The Trail of Tears was a series of forced removals of Native American nations from their ancestral homelands in the Southeastern United States to an area west of the Mississippi River that had been designated as Native Territory. The forced relocations were carried out by various government authorities following the passage of the Indian Removal Act in 1830. The relocated people suffered from exposure, disease, and starvation while en route, and more than four thousand died before reaching their various destinations. The removal included members of the Cherokee, Muscogee, Seminole, Chickasaw, and Choctaw nations. The phrase "Trail of Tears" originated from a description of the removal of the Cherokee Nation in 1838.

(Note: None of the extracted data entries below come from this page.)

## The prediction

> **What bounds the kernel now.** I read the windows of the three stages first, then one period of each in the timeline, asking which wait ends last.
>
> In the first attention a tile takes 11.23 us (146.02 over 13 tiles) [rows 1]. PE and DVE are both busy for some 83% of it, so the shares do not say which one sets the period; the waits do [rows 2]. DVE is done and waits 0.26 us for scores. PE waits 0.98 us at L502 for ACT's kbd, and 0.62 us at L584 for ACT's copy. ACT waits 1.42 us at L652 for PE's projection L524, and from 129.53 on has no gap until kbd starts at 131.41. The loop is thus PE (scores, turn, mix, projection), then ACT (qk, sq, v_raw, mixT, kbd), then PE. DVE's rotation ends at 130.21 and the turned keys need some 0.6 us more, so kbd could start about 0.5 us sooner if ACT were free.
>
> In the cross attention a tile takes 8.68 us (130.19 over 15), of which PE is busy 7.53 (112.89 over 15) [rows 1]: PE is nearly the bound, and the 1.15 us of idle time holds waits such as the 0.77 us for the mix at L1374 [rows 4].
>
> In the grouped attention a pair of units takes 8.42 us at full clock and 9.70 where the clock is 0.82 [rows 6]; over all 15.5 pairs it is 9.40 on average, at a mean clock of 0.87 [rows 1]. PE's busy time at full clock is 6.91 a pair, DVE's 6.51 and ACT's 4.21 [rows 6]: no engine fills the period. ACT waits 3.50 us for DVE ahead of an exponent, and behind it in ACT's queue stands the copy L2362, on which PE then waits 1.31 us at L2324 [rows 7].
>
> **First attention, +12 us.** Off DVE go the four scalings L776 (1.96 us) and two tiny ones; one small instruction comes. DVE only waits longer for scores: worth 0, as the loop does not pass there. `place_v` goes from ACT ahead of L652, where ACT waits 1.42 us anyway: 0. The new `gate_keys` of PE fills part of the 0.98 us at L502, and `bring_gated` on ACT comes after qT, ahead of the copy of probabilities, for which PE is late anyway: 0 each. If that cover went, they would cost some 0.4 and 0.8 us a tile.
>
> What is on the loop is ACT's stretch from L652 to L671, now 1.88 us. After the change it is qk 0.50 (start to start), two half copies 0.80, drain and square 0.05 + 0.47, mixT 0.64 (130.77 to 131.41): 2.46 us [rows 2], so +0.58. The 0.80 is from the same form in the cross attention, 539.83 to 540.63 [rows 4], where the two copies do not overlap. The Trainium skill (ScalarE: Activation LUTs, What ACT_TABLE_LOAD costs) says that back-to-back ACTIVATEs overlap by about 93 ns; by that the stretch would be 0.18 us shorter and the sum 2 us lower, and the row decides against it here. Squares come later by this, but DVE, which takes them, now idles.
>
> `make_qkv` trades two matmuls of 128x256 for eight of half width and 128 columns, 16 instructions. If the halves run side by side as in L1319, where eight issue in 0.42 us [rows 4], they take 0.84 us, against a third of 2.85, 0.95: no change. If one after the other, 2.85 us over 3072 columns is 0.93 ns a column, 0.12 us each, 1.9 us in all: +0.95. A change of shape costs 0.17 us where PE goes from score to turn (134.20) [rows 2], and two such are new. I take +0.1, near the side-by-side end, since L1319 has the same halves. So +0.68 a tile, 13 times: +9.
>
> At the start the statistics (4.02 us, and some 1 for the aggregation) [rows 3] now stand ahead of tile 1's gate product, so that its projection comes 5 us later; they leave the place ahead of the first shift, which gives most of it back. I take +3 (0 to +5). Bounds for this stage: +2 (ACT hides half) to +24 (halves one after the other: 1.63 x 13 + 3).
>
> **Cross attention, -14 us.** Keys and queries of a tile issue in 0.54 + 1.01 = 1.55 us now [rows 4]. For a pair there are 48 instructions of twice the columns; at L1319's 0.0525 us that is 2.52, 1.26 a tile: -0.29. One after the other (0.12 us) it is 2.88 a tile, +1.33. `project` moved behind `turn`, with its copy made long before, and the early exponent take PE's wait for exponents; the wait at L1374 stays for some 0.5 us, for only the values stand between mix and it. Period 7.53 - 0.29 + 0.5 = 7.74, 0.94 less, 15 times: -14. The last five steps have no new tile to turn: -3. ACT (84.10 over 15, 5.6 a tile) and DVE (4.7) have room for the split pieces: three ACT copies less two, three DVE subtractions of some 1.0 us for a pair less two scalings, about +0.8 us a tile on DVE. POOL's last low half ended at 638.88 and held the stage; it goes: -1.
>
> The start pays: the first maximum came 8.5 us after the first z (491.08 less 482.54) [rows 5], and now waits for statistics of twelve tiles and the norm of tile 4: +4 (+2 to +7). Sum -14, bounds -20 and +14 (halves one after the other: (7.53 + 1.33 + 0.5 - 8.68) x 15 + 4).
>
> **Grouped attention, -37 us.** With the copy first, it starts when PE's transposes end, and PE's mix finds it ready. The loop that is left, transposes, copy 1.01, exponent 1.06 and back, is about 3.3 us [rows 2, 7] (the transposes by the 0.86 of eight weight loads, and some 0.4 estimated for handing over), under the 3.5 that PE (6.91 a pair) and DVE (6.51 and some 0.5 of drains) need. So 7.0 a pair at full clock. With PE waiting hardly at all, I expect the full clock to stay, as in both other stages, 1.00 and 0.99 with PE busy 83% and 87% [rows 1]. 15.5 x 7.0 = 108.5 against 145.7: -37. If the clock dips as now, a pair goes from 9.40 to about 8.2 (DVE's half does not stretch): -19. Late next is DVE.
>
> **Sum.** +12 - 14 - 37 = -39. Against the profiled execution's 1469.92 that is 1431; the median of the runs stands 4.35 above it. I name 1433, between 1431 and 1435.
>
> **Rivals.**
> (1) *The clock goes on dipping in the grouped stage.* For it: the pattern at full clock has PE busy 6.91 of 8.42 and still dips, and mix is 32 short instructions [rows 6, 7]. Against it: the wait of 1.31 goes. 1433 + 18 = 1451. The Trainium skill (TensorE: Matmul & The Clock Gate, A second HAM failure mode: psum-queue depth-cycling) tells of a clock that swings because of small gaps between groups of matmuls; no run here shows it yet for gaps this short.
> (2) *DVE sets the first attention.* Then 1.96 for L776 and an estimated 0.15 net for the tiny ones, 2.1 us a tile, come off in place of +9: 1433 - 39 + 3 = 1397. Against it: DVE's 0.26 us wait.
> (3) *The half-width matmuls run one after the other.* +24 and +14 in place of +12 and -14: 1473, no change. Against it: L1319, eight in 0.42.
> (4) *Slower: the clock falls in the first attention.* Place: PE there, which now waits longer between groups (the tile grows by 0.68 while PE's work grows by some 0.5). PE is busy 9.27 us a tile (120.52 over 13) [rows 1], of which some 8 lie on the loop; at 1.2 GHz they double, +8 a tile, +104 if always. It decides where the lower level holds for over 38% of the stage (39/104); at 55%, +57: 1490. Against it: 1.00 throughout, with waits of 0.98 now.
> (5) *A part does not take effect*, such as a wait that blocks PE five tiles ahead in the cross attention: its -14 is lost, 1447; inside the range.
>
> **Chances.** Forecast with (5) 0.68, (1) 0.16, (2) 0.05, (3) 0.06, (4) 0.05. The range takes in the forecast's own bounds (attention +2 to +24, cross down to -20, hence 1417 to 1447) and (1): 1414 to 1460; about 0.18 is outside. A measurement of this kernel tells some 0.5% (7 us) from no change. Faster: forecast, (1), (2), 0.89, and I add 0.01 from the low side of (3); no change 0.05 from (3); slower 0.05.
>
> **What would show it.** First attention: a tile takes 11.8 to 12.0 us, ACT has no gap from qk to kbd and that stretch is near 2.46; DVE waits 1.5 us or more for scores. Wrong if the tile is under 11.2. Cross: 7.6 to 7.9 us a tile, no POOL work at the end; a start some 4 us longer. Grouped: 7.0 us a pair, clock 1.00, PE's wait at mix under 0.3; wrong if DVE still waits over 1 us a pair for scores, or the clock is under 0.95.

Between 1830 and 1850, the Chickasaw, Choctaw, Creek, Seminole, and Cherokee people (including Native Americans, and the African freedmen and slaves who lived among them) were forcibly removed from their traditional lands in the Southeastern United States, and relocated farther west. Those Native Americans that were relocated were forced to march to their destinations by state and local militias.
The Cherokee removal in 1838 (the last forced removal east of the Mississippi) was brought on by the discovery of gold near Dahlonega, Georgia in 1828, resulting in the Georgia Gold Rush. Approximately 2,000-6,000 of the 16,543 relocated Cherokee perished along the way.
In 1830, a group of Indians collectively referred to as the Five Civilized Tribes, the Cherokee, Chickasaw, Choctaw, Muscogee, and Seminole, were living as autonomous nations in what would be later called the American Deep South. The process of cultural transformation, as proposed by George Washington and Henry Knox, was gaining momentum, especially among the Cherokee and Choctaw.